● **Exercise brief**:
Once you find the line containing "L0_attn_b_A_log: bfloat16 [256, 16]" in the data below, copy it and each following line exactly, up to and including the line containing "L0_ffn_ew2: bfloat16 [8, 128, 256]", and nothing else.
====
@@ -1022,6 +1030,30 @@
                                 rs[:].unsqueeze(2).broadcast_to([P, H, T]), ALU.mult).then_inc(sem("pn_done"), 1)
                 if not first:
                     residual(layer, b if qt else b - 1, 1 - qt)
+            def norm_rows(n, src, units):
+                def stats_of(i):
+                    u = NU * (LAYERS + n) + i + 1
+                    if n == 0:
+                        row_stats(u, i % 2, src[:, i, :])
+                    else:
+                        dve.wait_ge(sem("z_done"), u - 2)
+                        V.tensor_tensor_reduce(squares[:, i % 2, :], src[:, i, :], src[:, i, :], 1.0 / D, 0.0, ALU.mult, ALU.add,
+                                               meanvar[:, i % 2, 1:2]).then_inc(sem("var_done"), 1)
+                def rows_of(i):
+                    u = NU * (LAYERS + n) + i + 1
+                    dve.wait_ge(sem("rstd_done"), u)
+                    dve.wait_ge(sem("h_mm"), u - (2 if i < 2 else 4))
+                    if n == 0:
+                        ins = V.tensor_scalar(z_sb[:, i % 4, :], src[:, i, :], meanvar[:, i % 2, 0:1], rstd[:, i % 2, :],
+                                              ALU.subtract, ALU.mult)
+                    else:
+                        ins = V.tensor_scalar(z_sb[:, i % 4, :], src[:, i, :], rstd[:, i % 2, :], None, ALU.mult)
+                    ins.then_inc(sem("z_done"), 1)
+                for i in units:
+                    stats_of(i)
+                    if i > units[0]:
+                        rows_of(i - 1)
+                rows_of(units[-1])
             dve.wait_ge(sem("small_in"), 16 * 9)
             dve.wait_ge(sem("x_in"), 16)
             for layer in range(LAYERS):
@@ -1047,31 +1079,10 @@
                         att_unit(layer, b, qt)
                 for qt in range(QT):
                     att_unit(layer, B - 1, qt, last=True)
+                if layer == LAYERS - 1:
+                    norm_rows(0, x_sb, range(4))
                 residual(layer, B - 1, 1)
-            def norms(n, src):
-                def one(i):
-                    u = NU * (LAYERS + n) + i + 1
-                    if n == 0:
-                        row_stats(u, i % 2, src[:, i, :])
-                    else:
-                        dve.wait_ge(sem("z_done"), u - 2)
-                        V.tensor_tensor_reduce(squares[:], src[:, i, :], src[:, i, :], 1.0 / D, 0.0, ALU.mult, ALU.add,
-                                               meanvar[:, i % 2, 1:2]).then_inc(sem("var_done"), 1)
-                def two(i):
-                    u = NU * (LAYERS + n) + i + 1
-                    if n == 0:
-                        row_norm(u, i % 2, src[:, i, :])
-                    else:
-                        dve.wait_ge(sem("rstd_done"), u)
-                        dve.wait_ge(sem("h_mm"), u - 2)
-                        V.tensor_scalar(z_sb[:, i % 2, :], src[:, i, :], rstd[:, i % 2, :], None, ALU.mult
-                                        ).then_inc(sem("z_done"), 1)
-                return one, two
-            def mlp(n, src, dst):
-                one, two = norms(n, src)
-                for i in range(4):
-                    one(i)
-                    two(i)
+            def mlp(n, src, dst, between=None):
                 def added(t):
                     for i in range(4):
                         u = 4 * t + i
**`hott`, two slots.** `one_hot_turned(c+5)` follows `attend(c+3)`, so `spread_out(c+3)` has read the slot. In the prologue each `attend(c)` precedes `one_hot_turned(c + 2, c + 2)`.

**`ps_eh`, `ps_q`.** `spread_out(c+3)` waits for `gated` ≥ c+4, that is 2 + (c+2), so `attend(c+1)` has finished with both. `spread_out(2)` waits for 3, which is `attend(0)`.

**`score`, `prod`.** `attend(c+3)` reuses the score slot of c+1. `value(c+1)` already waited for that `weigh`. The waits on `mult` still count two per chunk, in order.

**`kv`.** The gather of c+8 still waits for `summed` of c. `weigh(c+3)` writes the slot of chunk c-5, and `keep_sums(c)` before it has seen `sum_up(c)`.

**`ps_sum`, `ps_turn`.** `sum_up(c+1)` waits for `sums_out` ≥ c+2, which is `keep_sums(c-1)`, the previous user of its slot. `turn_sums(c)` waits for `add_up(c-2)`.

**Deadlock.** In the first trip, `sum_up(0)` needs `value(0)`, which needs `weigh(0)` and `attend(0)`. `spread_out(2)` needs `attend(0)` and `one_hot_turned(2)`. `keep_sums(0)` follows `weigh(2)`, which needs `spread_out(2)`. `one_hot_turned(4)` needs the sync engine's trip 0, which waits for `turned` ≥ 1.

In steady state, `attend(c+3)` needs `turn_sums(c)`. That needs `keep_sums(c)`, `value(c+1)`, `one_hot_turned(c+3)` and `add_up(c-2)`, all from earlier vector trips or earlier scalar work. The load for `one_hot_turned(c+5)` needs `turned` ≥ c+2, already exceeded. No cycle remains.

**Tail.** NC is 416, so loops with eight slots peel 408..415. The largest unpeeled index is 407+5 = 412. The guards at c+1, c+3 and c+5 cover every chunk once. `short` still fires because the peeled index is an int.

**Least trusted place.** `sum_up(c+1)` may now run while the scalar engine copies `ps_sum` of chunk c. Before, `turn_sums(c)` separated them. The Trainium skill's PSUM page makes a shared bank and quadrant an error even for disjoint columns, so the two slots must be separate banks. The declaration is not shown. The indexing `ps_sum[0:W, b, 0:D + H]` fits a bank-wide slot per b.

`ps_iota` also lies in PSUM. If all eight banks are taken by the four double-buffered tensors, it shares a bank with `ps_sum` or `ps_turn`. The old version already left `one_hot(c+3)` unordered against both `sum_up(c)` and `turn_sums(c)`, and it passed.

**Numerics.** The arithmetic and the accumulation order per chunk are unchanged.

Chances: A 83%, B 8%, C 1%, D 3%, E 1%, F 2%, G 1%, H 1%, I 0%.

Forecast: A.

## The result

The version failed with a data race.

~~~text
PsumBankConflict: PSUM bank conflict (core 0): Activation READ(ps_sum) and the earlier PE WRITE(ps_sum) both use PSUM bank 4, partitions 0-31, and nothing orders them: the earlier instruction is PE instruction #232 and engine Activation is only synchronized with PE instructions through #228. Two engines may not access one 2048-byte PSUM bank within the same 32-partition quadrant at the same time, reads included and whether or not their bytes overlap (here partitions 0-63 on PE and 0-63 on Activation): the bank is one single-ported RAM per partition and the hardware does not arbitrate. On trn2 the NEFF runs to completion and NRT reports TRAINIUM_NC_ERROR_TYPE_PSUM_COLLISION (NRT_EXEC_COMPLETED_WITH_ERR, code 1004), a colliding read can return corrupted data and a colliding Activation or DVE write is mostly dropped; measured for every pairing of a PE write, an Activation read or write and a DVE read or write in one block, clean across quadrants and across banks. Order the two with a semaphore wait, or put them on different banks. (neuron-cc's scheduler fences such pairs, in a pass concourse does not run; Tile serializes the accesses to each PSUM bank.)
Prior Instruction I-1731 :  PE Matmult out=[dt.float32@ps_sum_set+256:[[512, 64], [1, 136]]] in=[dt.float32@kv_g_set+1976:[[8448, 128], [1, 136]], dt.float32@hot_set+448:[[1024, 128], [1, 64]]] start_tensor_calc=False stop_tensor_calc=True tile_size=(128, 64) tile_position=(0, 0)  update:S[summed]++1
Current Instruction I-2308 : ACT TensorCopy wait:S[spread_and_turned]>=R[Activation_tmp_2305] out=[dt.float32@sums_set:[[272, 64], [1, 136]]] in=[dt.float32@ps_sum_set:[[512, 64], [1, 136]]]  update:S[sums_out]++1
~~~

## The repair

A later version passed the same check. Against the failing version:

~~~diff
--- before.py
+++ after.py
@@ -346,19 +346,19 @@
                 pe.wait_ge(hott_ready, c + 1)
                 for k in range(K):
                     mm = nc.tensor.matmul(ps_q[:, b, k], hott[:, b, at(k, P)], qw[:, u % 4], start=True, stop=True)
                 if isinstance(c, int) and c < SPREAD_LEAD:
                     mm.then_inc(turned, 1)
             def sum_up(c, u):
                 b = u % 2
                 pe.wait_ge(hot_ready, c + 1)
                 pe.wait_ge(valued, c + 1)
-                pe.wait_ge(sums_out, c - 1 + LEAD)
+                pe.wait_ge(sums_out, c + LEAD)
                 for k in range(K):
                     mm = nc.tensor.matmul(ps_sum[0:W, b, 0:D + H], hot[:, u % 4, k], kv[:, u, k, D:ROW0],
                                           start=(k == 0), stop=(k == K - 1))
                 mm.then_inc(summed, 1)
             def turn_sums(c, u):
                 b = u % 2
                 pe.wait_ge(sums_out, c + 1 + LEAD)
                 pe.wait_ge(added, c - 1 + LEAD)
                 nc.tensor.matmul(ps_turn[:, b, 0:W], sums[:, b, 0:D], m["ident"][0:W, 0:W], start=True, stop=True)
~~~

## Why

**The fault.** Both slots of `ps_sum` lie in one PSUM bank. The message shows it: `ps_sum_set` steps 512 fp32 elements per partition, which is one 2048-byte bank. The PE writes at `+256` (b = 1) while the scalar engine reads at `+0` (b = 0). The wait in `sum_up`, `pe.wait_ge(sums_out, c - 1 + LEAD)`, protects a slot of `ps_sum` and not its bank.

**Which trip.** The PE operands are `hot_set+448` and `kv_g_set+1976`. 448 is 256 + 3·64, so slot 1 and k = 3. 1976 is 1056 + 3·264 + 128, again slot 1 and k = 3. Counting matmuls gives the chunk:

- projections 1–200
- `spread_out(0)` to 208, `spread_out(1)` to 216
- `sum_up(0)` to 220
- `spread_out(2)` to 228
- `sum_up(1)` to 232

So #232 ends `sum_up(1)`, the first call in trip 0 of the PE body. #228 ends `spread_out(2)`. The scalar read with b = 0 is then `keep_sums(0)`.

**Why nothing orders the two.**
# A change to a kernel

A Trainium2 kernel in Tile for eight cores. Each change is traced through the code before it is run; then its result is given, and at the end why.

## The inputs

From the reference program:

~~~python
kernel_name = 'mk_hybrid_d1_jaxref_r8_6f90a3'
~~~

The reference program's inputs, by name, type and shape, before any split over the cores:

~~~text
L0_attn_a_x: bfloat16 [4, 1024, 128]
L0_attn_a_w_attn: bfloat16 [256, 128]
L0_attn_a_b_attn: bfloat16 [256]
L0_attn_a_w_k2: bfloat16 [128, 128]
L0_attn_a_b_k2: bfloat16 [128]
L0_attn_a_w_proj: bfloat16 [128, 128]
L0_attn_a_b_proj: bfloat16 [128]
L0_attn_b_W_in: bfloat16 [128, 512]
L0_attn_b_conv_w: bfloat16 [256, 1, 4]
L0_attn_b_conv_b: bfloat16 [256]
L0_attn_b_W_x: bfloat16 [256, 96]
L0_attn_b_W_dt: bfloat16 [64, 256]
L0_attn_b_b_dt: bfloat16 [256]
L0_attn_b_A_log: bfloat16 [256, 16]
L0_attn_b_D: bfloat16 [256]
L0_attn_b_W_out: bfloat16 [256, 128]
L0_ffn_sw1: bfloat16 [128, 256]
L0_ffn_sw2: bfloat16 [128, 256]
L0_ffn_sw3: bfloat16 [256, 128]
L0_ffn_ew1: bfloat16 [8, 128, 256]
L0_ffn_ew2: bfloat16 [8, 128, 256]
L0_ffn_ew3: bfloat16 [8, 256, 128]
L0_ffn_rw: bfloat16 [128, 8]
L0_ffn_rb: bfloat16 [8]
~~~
====
● **Answer box**:
L0_attn_b_A_log: bfloat16 [256, 16]
L0_attn_b_D: bfloat16 [256]
L0_attn_b_W_out: bfloat16 [256, 128]
L0_ffn_sw1: bfloat16 [128, 256]
L0_ffn_sw2: bfloat16 [128, 256]
L0_ffn_sw3: bfloat16 [256, 128]
L0_ffn_ew1: bfloat16 [8, 128, 256]
L0_ffn_ew2: bfloat16 [8, 128, 256]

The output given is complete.